Why we don’t validate incoming xml
Often people ask me why we don’t validate the incoming xml against our xsd contracts at runtime.
It seems like a logical idea, why write an xsd and then ignore it at runtime.
Below I will give 3 reasons.
This is the simplest of all the reasons, yet it is not unimportant. Validation with an xsd is not a cheap operation and doing it for each request when most of the requests are valid is a waste of time. CPU cycles isn’t the only consideration here, In order to validate against an xsd you need the xsd. For that you need to either include the xsds as embedded resources or deploy the xsds with the binaries and load them at runtime. In both cases this will enlarge the memory footprint which is something we can’t afford on low-spec machines.
There is a general concept in api design that says you should be strict with your output but liberal with your inputs. Basically anything you can tolerate without crashing you should agree to work with even if it violates the spec a bit. Here as well, there may be certain elements that violate the schema but that you don’t really have an issue with, there is no reason, in such a scenario, to throw an exception just because it is in the xsd.
You may wonder how such a thing can happen? How is it that the code doesn’t really require what the xsd says. I can imagine a few simple scenarios where this can happen.

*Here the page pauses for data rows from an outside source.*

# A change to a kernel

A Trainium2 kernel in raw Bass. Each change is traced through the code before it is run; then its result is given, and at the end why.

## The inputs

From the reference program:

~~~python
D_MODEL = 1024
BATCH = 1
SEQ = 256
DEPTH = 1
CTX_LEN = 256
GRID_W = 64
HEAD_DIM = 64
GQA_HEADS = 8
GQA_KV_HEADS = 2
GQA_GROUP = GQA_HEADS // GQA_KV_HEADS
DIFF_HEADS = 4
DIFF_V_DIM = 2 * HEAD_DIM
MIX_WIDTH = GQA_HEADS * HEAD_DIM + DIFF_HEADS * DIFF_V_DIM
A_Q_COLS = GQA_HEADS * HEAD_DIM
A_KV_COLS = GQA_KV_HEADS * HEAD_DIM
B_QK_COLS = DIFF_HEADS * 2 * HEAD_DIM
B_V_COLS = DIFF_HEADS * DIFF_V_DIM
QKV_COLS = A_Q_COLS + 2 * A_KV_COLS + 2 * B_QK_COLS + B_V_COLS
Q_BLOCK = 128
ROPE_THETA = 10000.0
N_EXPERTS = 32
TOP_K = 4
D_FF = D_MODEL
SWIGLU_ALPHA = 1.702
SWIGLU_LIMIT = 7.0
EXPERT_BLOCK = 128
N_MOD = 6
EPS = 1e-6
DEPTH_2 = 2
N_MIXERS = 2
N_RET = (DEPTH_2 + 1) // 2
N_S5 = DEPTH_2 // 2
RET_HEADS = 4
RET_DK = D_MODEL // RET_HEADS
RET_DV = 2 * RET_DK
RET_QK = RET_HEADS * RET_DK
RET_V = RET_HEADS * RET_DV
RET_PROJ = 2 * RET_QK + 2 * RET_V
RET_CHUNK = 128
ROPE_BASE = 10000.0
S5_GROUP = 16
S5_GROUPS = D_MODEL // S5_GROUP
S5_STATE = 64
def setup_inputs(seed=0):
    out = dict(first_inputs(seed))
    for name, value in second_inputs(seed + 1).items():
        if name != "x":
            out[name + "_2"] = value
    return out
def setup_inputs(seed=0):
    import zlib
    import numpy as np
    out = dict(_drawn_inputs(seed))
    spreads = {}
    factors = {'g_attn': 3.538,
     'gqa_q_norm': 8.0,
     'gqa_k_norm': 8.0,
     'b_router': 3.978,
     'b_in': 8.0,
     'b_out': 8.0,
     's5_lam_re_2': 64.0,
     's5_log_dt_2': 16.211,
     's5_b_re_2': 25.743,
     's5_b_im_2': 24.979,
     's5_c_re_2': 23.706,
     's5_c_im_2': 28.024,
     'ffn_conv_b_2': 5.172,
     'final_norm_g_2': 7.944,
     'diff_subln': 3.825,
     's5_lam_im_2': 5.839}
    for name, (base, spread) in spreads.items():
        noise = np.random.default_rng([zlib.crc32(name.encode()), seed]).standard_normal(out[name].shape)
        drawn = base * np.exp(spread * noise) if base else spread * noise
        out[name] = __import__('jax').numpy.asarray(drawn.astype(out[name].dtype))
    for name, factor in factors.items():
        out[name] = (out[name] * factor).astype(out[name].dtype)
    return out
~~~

The simplest is that you didn’t write the contract. The contract may have been written by a third party and we implement it and don’t really care about all the things they care about. Another scenario is element reuse, In most of the use cases a certain field is required so it is marked as such, but in certain scenarios it is not. There may also be elements that are conceptually required but you can live without them (maybe header info). You may also have a regex restriction to prevent illegal characters (maybe for security reasons) that can be resolved by sanitizing the input rather that throwing an exception.
3) Forward Compatibility
This is the biggest and the only unsolvable issues that I can think of. Lets say that In version 1 we had 3 elements and in version 1.1 we added an optional 4th element. This is a fully backwards compatible change so we only incremented the minor version. Now what if a customer has both versions deployed and he upgraded his requests to work with the new optional field?. If we validate against the xsd and the customer sends version 1.1 to version 1.0 (which should be ok) it will fail xsd validation.